#### Records to process
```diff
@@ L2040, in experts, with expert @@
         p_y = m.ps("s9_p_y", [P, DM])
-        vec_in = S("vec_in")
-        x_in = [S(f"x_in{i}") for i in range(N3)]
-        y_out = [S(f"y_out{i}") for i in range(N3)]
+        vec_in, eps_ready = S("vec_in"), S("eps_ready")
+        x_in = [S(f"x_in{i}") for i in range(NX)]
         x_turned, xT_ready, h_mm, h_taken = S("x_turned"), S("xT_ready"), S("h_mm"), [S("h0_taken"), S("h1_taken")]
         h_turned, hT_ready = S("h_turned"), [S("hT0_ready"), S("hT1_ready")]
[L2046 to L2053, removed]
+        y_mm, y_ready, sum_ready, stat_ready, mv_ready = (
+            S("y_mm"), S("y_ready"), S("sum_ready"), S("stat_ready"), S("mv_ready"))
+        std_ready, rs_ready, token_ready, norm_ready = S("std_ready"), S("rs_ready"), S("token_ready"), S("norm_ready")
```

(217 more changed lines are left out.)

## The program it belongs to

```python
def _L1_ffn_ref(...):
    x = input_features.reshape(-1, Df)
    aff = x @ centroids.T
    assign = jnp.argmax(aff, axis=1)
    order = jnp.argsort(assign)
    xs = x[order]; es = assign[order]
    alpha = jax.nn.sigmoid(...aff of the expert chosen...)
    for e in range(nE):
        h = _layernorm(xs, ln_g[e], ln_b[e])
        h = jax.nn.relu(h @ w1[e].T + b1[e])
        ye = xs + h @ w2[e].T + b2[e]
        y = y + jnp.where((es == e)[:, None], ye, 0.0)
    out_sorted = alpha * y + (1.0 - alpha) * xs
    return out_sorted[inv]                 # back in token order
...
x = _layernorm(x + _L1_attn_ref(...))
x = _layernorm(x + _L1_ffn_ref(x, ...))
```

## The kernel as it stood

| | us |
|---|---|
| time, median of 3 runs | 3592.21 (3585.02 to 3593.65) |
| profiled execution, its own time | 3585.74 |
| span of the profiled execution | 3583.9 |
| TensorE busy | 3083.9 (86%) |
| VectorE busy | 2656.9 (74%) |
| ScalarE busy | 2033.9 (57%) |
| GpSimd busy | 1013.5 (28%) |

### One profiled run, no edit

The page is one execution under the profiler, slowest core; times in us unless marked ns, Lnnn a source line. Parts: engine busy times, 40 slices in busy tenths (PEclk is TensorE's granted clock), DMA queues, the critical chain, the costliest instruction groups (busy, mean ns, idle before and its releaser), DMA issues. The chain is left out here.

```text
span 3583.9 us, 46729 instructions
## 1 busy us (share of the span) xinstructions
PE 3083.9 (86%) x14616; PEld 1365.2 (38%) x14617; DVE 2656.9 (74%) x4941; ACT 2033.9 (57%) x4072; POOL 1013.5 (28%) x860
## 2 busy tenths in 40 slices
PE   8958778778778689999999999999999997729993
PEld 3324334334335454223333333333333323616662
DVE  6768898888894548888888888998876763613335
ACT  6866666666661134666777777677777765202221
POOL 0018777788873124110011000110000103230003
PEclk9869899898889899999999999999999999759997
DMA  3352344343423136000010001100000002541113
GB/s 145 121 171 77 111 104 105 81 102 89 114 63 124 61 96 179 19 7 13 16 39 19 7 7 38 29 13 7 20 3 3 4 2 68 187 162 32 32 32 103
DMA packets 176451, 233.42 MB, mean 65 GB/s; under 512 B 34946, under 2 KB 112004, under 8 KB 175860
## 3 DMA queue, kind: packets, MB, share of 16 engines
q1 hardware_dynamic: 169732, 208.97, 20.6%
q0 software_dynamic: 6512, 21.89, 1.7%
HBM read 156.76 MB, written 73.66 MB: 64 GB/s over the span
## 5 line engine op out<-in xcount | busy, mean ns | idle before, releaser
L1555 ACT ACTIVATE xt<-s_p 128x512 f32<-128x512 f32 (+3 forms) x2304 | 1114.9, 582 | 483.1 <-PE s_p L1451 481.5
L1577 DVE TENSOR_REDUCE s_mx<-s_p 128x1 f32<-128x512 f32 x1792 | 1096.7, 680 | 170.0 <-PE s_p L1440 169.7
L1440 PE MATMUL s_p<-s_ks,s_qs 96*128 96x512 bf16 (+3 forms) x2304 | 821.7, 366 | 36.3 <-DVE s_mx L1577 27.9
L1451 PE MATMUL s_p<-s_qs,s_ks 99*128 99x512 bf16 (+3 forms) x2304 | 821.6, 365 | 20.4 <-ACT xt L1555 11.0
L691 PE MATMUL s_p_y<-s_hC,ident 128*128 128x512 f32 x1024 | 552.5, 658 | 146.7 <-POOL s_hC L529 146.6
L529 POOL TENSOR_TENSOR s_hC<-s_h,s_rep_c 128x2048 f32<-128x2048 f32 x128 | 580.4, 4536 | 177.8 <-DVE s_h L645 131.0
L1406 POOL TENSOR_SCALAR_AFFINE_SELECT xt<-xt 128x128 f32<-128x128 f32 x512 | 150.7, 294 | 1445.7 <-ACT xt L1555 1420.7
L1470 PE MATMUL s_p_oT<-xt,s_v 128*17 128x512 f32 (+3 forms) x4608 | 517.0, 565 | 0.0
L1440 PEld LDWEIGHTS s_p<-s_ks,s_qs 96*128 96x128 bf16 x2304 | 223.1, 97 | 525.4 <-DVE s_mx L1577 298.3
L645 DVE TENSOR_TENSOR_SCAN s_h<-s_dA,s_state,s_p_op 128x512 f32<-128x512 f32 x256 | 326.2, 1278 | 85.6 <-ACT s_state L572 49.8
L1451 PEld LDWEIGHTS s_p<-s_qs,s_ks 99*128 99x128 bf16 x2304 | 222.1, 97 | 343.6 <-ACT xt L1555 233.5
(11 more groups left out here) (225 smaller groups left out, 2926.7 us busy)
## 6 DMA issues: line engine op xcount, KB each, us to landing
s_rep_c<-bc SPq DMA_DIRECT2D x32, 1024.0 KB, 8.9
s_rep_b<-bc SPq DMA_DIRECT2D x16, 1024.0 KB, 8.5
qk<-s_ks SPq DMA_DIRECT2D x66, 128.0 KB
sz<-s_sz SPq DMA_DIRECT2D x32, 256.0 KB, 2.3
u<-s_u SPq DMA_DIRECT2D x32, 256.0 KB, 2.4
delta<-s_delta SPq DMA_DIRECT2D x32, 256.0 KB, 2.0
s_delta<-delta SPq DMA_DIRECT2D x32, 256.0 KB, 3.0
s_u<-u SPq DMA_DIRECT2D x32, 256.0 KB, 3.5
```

#### Problem details
Copy every line that includes the string "assign" from the material above.

#### Solution to this task
    assign = jnp.argmax(aff, axis=1)
    order = jnp.argsort(assign)
    xs = x[order]; es = assign[order]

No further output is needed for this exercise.